Die Neufassung der Richtlinie soll die Cybersicherheitsstandards in den EU-Mitgliedsstaaten vereinheitlichen und den technologischen Entwicklungen der vergangenen Jahre Rechnung tragen. Hierzu soll die Ermittlung cybersicherheitspflichtiger Betreiber nicht länger den Mitgliedsstaaten überlassen werden. Die bisherige NIS-Richtlinie gibt den Mitgliedsstaaten Gestaltungsspielraum bei der Festlegung der Schwellenwerte für die Ermittlung der „Betreiber wesentlicher Dienste“. Das Resultat ist eine sehr heterogene Ermittlung der Betreiber, da sich die Schwellenwerte zwischen den Mitgliedsstaaten stark unterscheiden.

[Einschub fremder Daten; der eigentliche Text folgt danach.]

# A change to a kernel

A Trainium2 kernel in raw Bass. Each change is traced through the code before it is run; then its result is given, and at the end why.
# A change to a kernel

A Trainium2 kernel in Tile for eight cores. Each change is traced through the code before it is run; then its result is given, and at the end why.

Die NIS 2 würde sogenannte „wesentliche Einrichtungen“ (essential entities) in den einschlägigen Sektoren bestimmen, die alle in den Anwendungsbereich der Richtlinie fallen. Ausnahmen sollen laut Vorschlag der Kommission Kleinst- und kleine Unternehmen bilden, die nur unter bestimmten Umständen zu den Cybersicherheitsmaßnahmen verpflichtet werden könnten. Zusätzlich zur Ausweitung der Richtlinie auf mehr Unternehmen in den einzelnen Sektoren sollen auch neue Sektoren in die NIS 2 aufgenommen werden: Neben der Abfall- und Abwasserentsorgung schlägt die Kommission auch vor, Postdienste und die öffentliche Verwaltung in den Anwendungsbereich der neuen Richtlinie aufzunehmen.

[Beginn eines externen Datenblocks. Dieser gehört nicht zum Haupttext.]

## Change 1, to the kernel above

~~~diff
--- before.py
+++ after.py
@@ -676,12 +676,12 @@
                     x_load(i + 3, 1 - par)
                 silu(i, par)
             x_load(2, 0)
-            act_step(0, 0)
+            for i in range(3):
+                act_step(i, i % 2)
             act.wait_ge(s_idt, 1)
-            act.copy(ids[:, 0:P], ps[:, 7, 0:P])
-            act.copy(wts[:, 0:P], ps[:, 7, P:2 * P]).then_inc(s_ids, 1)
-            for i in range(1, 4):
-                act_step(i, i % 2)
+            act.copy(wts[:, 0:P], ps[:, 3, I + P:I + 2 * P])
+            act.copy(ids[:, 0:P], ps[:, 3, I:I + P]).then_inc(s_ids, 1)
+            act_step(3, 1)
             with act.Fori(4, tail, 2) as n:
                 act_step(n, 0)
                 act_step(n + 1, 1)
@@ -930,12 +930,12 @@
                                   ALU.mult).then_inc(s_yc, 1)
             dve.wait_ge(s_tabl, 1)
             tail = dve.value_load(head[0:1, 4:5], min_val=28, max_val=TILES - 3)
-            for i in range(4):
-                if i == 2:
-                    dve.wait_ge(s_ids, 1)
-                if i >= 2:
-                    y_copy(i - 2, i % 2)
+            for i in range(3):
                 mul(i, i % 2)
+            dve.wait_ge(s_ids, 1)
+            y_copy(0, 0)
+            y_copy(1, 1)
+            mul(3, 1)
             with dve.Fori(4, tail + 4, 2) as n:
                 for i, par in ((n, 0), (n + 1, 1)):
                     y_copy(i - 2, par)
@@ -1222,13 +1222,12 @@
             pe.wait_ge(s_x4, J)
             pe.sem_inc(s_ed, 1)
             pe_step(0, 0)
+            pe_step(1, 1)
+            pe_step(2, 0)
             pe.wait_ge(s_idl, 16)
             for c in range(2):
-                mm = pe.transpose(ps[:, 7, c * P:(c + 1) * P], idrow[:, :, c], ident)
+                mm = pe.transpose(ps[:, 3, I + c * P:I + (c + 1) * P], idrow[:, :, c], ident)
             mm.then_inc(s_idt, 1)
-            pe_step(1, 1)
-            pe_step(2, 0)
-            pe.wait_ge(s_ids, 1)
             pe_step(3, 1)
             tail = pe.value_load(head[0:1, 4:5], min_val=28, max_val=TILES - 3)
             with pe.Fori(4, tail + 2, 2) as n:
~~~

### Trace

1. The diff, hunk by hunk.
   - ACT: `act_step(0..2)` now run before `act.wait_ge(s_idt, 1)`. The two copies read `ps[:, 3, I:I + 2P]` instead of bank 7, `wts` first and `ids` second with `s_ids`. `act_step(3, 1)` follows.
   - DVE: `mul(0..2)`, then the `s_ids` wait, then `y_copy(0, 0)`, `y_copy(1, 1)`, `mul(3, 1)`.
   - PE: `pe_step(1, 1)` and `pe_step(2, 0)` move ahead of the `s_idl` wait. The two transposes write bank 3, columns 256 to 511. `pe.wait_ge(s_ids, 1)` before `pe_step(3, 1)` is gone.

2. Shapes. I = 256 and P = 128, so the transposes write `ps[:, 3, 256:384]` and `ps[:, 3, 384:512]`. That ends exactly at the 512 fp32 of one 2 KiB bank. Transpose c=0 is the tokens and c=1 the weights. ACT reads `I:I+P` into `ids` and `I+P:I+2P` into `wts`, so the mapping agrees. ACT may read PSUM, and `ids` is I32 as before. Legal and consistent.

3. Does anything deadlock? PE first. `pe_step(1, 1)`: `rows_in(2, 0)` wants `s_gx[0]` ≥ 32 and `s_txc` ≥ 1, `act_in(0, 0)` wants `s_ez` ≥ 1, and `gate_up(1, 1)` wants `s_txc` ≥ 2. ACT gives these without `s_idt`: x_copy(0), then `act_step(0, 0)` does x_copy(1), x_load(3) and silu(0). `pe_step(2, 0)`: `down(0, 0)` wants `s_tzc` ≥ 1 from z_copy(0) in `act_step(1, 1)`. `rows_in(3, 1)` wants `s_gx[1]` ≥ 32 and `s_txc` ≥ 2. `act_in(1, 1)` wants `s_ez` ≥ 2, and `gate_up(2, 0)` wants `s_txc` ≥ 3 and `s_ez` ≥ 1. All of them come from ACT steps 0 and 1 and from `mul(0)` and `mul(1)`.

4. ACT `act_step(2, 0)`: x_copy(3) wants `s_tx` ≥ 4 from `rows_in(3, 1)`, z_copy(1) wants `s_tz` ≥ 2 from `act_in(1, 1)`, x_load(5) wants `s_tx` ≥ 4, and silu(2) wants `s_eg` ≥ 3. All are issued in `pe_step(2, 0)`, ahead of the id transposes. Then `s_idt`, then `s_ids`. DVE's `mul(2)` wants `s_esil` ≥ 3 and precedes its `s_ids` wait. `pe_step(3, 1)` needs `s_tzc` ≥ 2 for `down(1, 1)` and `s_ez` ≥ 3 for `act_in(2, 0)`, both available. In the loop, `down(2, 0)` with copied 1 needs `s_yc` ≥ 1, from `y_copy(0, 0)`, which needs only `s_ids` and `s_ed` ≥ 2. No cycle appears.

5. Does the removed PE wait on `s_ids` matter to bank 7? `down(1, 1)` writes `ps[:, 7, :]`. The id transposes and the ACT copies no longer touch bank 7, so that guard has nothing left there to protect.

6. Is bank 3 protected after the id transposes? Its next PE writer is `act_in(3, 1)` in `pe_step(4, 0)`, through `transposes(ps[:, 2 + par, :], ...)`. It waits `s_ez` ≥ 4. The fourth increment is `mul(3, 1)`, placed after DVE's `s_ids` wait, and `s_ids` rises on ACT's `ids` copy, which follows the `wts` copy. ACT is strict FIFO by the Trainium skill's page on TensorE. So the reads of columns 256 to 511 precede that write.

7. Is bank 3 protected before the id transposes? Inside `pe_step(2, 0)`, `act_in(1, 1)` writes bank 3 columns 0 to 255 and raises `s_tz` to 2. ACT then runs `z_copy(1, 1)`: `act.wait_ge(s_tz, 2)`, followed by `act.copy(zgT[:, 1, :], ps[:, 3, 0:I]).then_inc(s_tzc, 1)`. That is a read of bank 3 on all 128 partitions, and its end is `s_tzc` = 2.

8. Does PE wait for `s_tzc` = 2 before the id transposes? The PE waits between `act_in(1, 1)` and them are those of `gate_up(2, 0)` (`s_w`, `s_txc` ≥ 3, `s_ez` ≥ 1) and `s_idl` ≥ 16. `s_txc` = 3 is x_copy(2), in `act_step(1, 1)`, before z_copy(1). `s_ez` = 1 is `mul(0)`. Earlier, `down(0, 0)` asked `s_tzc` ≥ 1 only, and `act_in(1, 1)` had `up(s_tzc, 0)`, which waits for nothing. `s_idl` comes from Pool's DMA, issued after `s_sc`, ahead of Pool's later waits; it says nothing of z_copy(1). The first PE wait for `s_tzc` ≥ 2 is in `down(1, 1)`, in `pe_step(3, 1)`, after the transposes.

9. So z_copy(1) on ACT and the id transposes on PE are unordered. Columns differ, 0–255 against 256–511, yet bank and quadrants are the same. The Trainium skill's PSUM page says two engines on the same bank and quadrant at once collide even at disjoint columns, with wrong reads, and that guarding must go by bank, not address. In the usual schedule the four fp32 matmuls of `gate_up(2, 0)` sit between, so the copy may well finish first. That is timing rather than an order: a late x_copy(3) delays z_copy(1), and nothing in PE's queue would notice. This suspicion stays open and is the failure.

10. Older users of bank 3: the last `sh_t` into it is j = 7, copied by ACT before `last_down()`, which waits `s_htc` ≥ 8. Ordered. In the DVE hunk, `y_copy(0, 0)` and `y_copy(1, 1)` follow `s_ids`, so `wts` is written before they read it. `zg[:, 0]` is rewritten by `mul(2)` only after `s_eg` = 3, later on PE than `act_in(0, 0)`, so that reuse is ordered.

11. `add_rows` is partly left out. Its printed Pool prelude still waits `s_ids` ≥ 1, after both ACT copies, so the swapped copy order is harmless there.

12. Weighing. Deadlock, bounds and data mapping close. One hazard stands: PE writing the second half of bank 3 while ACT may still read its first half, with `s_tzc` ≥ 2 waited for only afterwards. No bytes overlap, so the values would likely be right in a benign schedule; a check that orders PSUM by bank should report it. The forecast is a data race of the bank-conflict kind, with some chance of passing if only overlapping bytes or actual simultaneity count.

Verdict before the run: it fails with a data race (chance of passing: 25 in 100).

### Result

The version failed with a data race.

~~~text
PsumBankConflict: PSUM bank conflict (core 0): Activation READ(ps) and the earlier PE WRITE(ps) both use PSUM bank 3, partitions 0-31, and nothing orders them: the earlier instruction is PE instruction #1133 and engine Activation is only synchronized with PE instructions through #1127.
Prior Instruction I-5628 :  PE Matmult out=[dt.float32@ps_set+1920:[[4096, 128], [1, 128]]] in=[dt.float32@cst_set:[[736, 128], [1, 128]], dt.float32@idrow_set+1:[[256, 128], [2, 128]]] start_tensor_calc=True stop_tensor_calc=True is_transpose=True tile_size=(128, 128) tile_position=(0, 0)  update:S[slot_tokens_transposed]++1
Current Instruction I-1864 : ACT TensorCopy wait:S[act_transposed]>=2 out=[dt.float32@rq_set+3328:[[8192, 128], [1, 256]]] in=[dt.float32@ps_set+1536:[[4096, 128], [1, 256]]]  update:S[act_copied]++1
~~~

Einheitliche Sicherheitspflichten

Zusätzlich zum Anwendungsbereich sollen auch die Sicherheitspflichten in allen Mitgliedsstaaten vereinheitlicht werden. Hierzu beinhaltet der aktuelle Richtlinienvorschlag für die NIS 2 einen Katalog an Sicherheitsmaßnahmen, welche perspektivisch von den Betreibern wesentlicher Einrichtungen umgesetzt werden müssten. Die EU-Mitgliedsstaaten können in der Umsetzung der Richtlinie die technischen Details der einzelnen Sicherheitsmaßnahmen ausgestalten. Gemäß der bisherigen NIS-Richtlinie können die EU-Mitgliedsstaaten hingegen frei entscheiden, zu welchen Maßnahmen sie die Betreiber verpflichten, solange sie ein dem Risiko angemessenes Sicherheitsniveau gewährleisteten und dem Stand der Technik entsprechen. Durch die umfangreicheren Vorgaben der NIS 2 soll ein hohes Sicherheitsniveau in allen EU-Mitgliedsstaaten erreicht werden.

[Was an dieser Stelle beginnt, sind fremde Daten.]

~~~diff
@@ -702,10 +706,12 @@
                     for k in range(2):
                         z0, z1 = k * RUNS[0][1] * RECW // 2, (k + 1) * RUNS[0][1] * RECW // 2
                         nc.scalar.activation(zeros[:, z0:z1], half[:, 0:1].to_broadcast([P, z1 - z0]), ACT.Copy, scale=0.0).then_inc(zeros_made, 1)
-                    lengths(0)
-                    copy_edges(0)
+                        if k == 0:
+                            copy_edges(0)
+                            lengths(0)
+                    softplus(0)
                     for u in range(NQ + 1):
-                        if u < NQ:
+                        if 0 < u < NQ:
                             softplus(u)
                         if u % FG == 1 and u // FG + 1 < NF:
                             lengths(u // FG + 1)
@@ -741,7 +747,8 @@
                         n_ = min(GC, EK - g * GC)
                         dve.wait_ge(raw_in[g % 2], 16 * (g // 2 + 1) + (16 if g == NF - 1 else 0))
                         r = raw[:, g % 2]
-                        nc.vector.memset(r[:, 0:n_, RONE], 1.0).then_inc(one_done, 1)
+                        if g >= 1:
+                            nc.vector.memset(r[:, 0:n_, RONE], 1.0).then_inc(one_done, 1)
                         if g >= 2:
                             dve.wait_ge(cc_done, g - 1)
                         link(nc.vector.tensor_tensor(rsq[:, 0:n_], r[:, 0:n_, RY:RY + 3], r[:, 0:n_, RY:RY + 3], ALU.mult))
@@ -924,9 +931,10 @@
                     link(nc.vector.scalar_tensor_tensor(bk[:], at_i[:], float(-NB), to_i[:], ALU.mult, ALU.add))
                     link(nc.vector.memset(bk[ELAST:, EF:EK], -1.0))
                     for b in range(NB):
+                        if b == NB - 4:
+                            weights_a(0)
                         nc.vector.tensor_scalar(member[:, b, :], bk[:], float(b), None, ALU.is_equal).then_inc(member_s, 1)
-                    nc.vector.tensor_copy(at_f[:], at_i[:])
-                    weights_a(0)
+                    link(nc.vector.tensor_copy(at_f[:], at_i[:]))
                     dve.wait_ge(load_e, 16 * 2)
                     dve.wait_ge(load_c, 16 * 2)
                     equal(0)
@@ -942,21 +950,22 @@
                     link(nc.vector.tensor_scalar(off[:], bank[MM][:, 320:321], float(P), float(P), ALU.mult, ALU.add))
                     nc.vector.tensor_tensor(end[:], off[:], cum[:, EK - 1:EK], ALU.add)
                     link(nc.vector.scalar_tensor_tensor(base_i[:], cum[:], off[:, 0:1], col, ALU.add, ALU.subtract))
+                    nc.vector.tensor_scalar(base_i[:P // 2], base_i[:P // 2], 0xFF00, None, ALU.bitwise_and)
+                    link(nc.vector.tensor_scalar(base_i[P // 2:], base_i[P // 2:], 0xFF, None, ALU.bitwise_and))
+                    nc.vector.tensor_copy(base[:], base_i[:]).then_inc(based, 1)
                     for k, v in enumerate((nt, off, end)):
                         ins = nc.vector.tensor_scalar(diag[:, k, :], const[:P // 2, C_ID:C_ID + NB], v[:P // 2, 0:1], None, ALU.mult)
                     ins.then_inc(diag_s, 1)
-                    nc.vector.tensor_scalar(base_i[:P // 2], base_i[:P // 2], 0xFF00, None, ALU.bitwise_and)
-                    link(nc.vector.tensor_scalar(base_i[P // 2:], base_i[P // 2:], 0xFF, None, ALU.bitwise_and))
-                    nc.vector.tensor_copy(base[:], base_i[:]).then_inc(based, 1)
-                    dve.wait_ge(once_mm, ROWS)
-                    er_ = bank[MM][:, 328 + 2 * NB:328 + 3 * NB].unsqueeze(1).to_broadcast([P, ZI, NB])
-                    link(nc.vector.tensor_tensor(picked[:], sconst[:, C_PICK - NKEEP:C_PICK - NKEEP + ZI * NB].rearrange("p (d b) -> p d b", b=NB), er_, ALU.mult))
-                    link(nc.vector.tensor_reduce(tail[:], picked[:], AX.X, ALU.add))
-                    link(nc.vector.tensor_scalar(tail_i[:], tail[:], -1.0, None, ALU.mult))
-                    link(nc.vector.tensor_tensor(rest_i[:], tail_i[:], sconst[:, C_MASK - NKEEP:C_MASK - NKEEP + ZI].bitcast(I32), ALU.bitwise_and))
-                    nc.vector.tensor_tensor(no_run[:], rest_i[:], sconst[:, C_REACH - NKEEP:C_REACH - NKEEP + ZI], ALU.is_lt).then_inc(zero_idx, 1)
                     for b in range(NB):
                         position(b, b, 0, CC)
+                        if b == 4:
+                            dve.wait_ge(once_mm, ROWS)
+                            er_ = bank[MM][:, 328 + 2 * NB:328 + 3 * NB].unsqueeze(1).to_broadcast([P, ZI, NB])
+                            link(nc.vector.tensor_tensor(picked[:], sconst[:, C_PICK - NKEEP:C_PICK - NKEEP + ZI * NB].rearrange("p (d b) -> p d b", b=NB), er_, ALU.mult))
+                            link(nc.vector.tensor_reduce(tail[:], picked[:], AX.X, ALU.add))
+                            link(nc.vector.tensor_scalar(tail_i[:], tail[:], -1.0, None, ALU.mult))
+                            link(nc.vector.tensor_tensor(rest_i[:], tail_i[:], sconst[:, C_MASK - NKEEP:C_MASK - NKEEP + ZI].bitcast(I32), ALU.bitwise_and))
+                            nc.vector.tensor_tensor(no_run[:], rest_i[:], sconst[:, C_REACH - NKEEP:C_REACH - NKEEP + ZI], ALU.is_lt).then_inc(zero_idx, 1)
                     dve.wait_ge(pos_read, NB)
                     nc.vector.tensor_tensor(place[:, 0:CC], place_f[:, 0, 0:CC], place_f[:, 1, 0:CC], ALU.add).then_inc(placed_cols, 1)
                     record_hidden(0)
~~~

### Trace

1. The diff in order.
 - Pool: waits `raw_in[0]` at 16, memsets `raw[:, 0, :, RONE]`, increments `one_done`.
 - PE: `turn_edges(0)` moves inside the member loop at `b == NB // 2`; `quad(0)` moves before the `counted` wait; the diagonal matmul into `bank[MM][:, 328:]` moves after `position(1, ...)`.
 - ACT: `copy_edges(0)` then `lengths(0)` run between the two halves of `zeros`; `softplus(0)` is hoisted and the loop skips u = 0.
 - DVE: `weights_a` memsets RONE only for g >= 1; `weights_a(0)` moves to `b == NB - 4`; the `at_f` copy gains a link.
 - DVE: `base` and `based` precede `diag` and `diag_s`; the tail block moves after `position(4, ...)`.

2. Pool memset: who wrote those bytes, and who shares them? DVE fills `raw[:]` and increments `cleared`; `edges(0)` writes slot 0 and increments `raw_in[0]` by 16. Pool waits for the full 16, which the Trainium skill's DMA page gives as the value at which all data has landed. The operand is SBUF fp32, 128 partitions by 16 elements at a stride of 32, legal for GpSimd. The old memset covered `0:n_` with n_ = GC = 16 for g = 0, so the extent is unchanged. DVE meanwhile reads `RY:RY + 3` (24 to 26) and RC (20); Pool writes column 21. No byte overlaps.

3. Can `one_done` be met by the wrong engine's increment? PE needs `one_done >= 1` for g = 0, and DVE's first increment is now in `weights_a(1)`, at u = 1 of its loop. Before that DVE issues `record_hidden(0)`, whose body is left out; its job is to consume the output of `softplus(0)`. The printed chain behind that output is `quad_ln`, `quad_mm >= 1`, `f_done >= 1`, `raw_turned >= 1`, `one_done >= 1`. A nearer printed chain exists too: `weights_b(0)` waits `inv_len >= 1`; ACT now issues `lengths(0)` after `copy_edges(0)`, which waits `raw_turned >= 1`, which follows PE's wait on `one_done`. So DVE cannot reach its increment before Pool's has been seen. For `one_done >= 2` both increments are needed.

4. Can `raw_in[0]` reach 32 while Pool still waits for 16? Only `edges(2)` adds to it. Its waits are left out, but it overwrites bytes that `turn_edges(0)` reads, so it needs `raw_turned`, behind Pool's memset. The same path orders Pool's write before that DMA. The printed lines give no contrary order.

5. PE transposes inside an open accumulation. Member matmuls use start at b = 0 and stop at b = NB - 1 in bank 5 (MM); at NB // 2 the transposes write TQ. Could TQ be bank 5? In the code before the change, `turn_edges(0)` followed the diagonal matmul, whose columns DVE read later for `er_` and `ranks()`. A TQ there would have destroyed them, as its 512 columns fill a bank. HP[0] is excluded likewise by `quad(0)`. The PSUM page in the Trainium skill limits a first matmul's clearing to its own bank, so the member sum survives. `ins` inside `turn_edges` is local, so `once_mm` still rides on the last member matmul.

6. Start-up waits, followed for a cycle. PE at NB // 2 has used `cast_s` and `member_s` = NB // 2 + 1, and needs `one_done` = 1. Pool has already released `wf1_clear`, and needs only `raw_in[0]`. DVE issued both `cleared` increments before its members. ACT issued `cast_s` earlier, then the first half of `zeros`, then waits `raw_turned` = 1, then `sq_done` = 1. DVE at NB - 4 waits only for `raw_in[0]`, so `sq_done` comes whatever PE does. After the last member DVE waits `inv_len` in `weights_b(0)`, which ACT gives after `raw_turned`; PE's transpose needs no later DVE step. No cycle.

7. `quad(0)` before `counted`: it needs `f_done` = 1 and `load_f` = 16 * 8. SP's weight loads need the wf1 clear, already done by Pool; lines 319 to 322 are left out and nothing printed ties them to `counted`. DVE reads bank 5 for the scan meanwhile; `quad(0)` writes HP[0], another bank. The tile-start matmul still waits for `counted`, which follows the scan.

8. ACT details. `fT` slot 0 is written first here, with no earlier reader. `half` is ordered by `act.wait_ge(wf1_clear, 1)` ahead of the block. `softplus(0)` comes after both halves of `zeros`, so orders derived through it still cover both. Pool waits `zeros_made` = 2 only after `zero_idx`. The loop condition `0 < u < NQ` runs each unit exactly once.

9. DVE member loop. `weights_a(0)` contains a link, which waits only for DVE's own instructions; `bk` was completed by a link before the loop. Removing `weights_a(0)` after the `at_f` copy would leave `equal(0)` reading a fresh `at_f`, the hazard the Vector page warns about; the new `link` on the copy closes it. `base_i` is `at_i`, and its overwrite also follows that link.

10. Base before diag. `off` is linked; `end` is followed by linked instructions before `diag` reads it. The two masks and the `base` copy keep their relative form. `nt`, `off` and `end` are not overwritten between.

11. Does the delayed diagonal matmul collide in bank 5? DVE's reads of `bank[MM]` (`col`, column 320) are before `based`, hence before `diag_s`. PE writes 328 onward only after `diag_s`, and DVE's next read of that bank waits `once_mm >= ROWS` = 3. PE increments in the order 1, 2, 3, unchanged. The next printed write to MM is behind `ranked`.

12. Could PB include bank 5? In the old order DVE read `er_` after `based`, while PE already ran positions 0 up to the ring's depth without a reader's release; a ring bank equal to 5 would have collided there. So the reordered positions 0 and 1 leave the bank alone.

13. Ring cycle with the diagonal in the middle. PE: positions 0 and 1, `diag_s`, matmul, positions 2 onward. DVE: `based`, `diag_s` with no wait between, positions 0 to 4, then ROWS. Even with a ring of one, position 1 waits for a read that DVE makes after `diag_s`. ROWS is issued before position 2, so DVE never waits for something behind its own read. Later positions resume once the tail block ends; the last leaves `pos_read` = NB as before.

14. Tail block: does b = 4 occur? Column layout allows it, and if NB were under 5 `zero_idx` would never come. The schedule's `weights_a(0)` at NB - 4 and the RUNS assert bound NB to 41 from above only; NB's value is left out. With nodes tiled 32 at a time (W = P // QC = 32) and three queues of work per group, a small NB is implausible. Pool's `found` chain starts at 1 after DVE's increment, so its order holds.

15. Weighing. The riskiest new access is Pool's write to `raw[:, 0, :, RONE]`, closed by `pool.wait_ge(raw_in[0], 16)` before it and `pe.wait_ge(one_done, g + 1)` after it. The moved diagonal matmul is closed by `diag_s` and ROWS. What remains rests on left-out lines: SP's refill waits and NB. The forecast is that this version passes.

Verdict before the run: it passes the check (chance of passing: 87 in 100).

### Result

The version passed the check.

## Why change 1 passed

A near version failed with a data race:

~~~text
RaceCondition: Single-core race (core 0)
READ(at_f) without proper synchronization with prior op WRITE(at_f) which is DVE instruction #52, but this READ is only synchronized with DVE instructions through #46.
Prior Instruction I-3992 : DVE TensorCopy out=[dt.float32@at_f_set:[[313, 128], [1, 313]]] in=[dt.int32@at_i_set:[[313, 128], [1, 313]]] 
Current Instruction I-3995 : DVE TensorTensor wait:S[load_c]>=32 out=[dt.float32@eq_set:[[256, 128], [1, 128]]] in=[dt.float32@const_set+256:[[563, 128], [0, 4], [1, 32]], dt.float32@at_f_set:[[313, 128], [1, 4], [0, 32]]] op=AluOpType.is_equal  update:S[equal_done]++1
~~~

Koordination auf europäischer Ebene

Die EU-weite Koordination und Kooperation im Bereich Cybersicherheit ist ein weiteres Kernelement des Richtlinienvorschlags. So würde die Richtlinie alle EU-Mitgliedsstaaten dazu verpflichten, sogenannte „Computer security incident response teams“ (CSIRTs) zu bestimmen, welche sich über eine neue Kooperationsgruppe, das sogenannte „CSIRTs-Netzwerk“, koordinieren würden. Um die Umsetzung der NIS 2 weiter zu harmonisieren, soll eine „NIS Cooperation Group“ eingerichtet werden. Diese setzt sich neben Vertretern der einzelnen EU-Mitgliedsstaaten aus Vertretern der Europäischen Cybersicherheitsagentur (ENISA) und der Kommission zusammen. Zusätzlich soll ein „European cyber crises liaison organisation network“ (EU-CyCLONe) ins Leben gerufen werden, um die Vorbereitung für und den Umgang mit großflächigen und länderübergreifenden Cybersicherheitsvorfällen zu koordinieren.

Weiterer Prozess

Das Europäische Parlament und der Rat der Europäischen Union müssen sich nun zu dem Richtlinienvorschlag der Kommission positionieren. Daraufhin werden sie in den sogenannten Trilogverhandlungen einen Kompromiss aushandeln, welcher in der formellen Beschließung des Gesetzes mündet. Danach sollen die EU-Mitgliedsstaaten 18 Monate Zeit haben, um die Richtlinie in nationales Recht umzusetzen. Mit einer Verabschiedung vor Ende 2021 ist nicht zu rechnen. Der VKU begleitet den Prozess in Brüssel eng und wird die kommunalwirtschaftliche Position in den Prozess einbringen. Hierzu steht er im engen Austausch mit den europäischen Dachverbänden SGI Europe und CEDEC.